A parcel travels along a belt at the new Marks Spencer e-commerce distribution centre in Castle Donington

By Emma Thomasson and James Davey

BERLIN/PARIS (Reuters) – Marks Spencer Plc is making a new push to expand abroad, hoping e-commerce will give Britain’s biggest clothing retailer a better chance to succeed than earlier attempts to enter new markets.

It is one of several retailers that are using expertise developed in the UK’s fast-growing e-commerce market to expand overseas. Store chains like MS are starting to emulate the success of online-only fashion players like ASOS.

Britain is the world’s most developed online retail market, according to a ranking by commercial real estate firm Cushman Wakefield, followed by the United States, Germany and France.

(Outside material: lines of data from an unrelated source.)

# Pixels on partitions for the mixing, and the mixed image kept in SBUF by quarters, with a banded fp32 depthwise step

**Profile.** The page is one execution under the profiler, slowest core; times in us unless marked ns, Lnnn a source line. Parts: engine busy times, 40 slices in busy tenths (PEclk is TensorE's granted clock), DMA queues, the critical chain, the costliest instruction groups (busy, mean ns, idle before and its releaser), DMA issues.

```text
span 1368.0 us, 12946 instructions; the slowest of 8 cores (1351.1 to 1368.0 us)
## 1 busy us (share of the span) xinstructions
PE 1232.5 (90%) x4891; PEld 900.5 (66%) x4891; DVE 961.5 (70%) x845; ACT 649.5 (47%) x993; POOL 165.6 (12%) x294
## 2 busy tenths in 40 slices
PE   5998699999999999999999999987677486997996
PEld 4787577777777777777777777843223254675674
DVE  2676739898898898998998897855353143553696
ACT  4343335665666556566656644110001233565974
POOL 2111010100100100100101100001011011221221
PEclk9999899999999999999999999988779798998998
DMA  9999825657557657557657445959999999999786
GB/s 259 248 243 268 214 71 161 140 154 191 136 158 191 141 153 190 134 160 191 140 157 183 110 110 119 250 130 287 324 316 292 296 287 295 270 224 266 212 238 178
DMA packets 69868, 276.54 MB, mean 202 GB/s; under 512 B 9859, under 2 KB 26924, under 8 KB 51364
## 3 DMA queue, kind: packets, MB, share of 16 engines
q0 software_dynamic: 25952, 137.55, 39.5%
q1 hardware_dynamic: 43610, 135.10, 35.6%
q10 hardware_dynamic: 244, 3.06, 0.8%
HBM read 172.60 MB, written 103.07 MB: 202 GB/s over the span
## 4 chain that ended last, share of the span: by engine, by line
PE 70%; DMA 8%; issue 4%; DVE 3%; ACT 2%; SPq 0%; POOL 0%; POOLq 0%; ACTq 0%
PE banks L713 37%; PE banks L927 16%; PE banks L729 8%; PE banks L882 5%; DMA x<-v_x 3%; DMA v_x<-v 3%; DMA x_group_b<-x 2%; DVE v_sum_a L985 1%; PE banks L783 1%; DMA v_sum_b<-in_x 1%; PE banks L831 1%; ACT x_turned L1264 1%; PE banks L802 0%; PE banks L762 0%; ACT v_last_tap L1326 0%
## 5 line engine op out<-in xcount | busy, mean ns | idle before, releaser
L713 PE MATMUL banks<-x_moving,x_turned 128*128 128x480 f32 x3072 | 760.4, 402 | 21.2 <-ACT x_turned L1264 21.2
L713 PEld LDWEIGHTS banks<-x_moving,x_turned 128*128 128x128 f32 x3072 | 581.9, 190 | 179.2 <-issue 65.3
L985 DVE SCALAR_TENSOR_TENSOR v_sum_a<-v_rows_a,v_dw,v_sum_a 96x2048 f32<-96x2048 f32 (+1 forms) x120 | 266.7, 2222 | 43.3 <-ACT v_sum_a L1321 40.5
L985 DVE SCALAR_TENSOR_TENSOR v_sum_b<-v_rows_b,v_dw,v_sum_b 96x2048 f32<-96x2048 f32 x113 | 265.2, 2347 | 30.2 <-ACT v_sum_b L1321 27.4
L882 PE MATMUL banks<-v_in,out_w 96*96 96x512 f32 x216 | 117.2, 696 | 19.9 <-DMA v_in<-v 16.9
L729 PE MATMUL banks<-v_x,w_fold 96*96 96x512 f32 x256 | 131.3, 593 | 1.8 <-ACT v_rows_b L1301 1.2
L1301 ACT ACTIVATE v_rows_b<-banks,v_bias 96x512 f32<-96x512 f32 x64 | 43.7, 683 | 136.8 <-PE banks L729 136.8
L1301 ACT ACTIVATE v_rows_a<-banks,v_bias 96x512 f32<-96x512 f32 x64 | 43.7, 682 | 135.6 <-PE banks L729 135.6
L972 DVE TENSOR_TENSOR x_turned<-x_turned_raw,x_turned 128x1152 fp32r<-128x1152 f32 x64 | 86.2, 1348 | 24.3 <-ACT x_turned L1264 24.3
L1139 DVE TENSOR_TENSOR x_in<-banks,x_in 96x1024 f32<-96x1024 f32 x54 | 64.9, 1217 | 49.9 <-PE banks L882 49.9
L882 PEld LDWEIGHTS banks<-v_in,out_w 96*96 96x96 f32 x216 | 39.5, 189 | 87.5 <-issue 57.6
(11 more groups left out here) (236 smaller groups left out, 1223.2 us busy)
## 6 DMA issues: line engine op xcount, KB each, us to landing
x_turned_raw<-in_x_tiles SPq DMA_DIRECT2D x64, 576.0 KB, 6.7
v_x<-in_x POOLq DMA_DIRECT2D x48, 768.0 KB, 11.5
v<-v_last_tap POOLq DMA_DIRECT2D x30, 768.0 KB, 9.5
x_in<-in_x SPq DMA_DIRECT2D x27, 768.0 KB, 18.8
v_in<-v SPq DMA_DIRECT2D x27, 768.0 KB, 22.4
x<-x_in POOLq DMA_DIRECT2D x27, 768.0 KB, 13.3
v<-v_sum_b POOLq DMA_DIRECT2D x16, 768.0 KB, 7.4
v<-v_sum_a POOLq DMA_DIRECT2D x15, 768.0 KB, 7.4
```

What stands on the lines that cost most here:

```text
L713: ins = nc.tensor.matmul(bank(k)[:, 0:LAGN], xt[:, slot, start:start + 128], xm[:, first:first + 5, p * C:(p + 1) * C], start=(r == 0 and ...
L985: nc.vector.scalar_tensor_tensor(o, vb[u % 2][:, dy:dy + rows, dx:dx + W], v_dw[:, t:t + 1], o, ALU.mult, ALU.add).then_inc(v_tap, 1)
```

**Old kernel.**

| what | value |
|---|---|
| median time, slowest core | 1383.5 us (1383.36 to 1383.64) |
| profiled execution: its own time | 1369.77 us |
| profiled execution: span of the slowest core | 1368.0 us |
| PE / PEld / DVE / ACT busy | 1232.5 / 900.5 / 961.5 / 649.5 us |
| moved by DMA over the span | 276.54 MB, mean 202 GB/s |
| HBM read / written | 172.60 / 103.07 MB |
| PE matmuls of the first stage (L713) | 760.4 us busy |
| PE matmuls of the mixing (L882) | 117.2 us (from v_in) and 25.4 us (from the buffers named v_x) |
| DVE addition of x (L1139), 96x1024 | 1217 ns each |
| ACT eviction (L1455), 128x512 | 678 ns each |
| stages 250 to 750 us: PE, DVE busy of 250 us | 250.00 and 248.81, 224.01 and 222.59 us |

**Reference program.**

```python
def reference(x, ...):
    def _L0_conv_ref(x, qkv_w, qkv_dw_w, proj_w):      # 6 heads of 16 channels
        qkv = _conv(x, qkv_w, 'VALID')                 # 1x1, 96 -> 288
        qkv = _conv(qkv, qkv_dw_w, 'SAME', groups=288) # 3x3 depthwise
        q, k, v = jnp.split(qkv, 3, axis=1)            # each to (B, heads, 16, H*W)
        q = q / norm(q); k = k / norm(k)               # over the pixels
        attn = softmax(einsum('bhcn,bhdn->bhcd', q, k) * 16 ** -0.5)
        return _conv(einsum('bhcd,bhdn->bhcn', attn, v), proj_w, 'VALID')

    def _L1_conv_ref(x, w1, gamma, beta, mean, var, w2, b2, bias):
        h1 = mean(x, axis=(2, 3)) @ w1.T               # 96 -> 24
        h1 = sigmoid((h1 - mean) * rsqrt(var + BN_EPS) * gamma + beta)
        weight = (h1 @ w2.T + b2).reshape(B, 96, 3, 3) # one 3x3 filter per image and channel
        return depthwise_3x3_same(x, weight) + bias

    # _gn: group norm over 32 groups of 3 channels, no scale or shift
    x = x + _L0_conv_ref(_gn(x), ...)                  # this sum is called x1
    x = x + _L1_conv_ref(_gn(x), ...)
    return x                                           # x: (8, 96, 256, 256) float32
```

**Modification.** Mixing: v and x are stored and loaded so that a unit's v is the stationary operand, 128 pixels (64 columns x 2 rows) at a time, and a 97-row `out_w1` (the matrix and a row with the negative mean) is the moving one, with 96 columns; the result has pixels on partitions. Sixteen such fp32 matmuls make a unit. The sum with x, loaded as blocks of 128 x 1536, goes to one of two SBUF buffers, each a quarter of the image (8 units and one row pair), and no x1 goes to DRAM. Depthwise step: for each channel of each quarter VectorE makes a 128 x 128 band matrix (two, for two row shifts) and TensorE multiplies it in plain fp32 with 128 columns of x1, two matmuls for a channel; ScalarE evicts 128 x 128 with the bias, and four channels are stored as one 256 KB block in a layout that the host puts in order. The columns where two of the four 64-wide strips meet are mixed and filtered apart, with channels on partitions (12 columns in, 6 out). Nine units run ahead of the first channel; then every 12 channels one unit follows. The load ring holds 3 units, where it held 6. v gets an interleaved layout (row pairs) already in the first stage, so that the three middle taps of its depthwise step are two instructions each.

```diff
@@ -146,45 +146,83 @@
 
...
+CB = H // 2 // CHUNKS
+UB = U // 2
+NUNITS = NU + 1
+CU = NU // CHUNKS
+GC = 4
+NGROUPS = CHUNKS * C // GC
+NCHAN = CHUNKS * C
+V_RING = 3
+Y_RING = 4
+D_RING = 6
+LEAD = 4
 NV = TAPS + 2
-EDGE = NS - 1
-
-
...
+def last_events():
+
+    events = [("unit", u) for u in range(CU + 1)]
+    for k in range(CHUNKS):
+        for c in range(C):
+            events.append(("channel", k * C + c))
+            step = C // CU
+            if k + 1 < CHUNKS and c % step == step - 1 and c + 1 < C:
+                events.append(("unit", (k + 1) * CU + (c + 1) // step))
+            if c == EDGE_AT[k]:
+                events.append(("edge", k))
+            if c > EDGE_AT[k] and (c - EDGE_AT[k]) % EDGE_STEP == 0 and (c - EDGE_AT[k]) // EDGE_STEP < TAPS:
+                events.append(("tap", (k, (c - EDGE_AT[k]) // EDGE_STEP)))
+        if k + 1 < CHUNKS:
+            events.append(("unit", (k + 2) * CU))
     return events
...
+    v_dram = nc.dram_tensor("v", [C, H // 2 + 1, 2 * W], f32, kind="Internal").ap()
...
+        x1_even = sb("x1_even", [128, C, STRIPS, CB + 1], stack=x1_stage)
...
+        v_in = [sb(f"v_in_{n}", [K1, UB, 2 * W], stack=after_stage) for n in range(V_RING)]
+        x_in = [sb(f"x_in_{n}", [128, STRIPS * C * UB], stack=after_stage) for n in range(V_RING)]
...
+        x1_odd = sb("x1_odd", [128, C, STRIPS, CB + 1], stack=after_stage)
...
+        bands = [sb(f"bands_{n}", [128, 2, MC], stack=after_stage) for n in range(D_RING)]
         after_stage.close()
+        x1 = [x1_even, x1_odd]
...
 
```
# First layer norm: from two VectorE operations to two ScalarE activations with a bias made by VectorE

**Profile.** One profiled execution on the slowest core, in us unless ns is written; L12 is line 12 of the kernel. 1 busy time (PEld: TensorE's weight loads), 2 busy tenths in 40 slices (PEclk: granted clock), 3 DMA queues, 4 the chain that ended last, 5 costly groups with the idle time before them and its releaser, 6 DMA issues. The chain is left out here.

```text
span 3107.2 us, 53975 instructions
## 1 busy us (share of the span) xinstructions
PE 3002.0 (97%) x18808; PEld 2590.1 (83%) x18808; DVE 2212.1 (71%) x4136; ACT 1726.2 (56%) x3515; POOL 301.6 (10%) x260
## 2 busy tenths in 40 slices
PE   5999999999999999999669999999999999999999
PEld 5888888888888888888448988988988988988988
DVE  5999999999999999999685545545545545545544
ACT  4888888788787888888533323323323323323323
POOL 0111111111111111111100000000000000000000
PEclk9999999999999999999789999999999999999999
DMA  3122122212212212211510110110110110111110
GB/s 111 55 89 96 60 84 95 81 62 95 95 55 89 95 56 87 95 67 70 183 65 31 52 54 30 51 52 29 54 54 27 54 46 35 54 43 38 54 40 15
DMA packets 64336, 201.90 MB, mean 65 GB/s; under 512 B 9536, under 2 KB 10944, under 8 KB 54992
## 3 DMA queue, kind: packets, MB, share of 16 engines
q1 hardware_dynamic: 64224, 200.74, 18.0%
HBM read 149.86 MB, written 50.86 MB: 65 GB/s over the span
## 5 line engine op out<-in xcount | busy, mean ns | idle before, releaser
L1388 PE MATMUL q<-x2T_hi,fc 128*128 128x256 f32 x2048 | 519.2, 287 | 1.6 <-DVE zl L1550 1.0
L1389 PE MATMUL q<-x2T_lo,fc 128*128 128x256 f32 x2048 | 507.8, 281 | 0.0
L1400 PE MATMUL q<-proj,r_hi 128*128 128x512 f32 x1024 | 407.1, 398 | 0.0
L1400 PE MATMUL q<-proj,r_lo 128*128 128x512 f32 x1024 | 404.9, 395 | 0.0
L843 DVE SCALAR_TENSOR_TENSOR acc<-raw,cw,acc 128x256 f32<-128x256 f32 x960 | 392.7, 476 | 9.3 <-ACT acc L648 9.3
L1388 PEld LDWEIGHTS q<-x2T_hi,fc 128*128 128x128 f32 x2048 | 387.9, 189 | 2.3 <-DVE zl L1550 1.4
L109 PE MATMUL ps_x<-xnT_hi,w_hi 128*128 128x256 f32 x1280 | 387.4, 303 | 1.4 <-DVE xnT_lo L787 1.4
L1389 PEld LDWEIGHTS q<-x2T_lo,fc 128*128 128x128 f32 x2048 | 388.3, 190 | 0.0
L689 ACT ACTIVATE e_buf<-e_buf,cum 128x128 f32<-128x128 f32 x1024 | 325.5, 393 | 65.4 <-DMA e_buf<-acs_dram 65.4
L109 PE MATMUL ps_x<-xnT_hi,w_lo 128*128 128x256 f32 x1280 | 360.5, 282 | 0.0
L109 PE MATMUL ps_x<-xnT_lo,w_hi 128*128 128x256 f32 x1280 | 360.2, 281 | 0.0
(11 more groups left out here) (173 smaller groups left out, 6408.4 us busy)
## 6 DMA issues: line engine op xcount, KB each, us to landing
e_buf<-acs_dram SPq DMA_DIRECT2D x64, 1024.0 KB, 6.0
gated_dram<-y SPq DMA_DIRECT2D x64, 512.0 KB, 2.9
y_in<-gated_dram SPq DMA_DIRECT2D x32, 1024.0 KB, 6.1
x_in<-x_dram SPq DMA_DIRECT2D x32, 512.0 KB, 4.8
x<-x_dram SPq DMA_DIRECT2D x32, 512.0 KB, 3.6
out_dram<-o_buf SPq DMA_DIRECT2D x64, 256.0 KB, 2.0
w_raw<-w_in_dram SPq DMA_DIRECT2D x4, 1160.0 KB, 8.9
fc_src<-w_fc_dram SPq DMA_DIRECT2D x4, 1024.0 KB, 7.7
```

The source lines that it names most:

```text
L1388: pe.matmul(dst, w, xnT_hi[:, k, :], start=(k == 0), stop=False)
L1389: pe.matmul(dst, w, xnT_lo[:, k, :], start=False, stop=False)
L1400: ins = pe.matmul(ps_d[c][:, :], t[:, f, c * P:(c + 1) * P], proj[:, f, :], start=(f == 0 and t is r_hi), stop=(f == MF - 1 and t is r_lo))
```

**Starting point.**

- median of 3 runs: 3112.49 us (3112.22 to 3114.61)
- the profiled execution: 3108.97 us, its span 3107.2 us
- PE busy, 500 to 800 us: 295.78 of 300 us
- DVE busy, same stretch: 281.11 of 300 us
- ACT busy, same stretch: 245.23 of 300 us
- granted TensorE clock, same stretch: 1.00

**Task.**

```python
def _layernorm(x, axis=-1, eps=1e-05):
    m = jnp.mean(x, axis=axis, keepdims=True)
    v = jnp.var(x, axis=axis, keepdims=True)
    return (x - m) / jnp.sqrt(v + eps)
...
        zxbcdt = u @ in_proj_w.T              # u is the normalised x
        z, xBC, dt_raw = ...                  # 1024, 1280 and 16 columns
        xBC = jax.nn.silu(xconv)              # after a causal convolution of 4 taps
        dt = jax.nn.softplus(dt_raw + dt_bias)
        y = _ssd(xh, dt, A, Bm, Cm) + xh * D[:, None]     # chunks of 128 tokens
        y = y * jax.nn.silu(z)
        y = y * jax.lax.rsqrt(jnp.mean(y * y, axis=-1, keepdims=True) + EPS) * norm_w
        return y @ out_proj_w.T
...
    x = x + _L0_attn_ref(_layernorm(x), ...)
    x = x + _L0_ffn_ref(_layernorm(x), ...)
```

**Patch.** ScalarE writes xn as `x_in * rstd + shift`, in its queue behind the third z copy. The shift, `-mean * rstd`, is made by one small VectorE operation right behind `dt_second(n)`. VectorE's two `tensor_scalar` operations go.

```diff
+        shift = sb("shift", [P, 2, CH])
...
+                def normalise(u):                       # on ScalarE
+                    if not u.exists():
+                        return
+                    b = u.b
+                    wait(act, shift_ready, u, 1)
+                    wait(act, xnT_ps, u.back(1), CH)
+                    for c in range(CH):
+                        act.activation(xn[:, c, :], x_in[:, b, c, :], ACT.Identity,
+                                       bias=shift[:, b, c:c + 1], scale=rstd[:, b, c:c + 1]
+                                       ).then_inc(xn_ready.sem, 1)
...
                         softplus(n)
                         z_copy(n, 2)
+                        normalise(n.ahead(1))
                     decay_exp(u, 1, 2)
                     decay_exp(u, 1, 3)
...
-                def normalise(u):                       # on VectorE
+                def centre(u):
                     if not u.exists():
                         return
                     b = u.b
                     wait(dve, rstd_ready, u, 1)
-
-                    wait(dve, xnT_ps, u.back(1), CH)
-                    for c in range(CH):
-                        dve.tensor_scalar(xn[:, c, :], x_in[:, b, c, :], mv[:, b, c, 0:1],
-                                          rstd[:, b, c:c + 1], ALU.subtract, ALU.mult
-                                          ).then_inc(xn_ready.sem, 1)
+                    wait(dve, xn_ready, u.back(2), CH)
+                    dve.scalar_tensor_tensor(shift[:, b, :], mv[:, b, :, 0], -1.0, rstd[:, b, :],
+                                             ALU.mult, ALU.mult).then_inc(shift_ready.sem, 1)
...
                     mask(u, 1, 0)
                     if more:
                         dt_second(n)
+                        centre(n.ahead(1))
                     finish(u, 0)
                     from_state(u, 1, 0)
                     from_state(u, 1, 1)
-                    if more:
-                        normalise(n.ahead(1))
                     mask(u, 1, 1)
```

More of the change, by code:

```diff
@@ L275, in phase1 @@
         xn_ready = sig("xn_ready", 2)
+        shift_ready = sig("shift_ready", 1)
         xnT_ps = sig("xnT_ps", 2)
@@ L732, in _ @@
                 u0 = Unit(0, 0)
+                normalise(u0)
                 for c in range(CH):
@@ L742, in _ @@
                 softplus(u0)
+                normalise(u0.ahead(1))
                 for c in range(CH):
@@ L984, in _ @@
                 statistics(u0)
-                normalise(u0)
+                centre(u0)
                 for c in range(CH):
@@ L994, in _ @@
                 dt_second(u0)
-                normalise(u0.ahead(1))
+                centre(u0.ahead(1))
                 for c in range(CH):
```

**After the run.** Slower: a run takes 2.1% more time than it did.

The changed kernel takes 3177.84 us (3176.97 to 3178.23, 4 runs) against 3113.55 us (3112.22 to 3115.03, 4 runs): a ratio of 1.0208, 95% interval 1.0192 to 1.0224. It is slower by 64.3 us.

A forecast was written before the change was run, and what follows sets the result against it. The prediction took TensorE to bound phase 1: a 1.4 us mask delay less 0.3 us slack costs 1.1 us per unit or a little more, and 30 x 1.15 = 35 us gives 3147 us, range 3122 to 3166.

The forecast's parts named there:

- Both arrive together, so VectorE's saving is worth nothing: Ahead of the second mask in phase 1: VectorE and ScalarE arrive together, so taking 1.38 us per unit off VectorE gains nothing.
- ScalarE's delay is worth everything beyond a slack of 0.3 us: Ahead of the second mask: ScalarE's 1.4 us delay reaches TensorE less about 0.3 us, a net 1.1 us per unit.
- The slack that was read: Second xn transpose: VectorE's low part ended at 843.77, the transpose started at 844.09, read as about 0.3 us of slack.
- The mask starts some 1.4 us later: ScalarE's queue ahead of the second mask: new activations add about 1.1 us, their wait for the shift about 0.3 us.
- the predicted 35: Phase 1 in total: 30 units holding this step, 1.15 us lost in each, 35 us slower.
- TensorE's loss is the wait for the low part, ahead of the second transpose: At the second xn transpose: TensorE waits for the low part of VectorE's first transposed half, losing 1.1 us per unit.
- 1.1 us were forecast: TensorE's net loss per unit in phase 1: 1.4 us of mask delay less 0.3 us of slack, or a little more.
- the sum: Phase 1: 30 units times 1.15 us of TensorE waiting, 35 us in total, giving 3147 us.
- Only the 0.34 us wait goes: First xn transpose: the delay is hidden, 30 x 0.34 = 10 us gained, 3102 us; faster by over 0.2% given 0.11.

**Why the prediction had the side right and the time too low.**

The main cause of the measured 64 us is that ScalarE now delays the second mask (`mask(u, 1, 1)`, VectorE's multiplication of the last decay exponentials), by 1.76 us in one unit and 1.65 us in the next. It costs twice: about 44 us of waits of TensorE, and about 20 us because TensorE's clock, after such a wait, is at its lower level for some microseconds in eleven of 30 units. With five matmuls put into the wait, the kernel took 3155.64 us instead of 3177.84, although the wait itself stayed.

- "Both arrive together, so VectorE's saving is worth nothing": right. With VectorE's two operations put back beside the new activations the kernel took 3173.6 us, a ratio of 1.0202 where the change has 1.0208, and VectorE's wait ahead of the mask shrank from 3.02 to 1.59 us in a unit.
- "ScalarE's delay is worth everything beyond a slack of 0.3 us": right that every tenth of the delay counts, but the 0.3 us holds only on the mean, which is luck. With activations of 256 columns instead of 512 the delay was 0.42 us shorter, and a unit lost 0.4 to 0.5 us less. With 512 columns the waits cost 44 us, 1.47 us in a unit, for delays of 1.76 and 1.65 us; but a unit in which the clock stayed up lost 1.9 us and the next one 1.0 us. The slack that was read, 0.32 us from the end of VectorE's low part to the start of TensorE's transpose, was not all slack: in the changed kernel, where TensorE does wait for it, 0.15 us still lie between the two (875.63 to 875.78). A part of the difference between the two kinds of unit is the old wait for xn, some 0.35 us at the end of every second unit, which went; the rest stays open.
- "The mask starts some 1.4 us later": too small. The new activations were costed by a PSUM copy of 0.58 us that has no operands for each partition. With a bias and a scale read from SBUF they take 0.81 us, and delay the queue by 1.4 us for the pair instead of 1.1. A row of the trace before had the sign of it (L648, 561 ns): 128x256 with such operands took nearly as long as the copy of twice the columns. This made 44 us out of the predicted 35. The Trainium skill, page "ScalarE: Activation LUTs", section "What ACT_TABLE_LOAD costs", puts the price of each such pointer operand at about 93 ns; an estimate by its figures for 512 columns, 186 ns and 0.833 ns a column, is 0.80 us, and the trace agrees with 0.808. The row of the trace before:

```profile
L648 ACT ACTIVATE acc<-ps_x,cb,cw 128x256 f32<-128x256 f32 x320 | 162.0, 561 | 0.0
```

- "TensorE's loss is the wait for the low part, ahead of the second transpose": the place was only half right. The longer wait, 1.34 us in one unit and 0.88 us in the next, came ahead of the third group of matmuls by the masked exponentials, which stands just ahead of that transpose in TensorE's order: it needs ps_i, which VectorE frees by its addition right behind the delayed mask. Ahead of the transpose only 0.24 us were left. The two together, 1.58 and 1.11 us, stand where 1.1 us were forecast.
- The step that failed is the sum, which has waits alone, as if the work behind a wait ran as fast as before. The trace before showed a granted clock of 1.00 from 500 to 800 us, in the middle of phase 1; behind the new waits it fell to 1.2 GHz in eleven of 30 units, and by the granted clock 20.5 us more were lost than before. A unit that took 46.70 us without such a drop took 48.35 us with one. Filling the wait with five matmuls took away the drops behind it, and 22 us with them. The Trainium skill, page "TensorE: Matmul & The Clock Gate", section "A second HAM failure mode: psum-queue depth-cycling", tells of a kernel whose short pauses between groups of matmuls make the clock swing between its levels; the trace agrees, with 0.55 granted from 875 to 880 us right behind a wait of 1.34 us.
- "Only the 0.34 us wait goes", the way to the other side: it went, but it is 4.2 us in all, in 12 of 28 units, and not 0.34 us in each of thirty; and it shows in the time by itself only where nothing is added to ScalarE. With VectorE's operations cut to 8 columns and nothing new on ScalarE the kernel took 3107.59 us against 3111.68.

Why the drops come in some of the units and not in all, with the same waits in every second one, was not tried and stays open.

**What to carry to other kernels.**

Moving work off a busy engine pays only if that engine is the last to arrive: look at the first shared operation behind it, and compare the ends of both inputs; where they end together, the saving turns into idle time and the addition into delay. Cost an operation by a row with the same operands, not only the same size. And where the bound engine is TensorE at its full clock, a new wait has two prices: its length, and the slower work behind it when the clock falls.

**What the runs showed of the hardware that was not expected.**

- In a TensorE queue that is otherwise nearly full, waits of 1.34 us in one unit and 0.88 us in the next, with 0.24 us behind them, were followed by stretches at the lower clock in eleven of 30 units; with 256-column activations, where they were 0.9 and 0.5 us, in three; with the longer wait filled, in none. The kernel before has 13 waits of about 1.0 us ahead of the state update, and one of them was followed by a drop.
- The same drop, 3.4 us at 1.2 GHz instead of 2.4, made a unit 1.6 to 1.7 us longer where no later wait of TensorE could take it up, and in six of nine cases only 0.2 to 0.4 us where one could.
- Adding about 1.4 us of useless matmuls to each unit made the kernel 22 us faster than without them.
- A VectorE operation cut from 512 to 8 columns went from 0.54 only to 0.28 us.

MS withdrew from mainland Europe in 2001 after a failed expansion. The retreat was temporary. In March the firm said it would use “bricks and clicks” – opening new stores in a few markets while offering online sales in several more – to accelerate growth abroad.

“Because we sit in the UK we sometimes forget how advanced the UK is,” said Laura Wade-Gery, MS e-commerce executive director.

Although the United States is the biggest e-commerce market by absolute turnover, internet orders make up a bigger portion of total retail sales in Britain – about 11 percent in 2013 to 7.3 percent in the United States, Euromonitor data shows.

Britain’s leadership position in e-commerce has been driven by its compact size – which make delivery more cost-effective – along with its relatively high internet penetration.

Retailers are seeking to ship more goods to shoppers abroad, a drive the British government is supporting to diversify exports from a heavy reliance on finance. It launched a plan last year to help 1,000 retailers break into international markets by 2015.

Consultants OCC say UK retailers are beating domestic competition overseas due to wider choice, better prices and fast and reliable delivery. They predict overseas online sales by British retailers will jump to 28 billion pounds ($47 billion)by 2020 from just 4 billion in 2012.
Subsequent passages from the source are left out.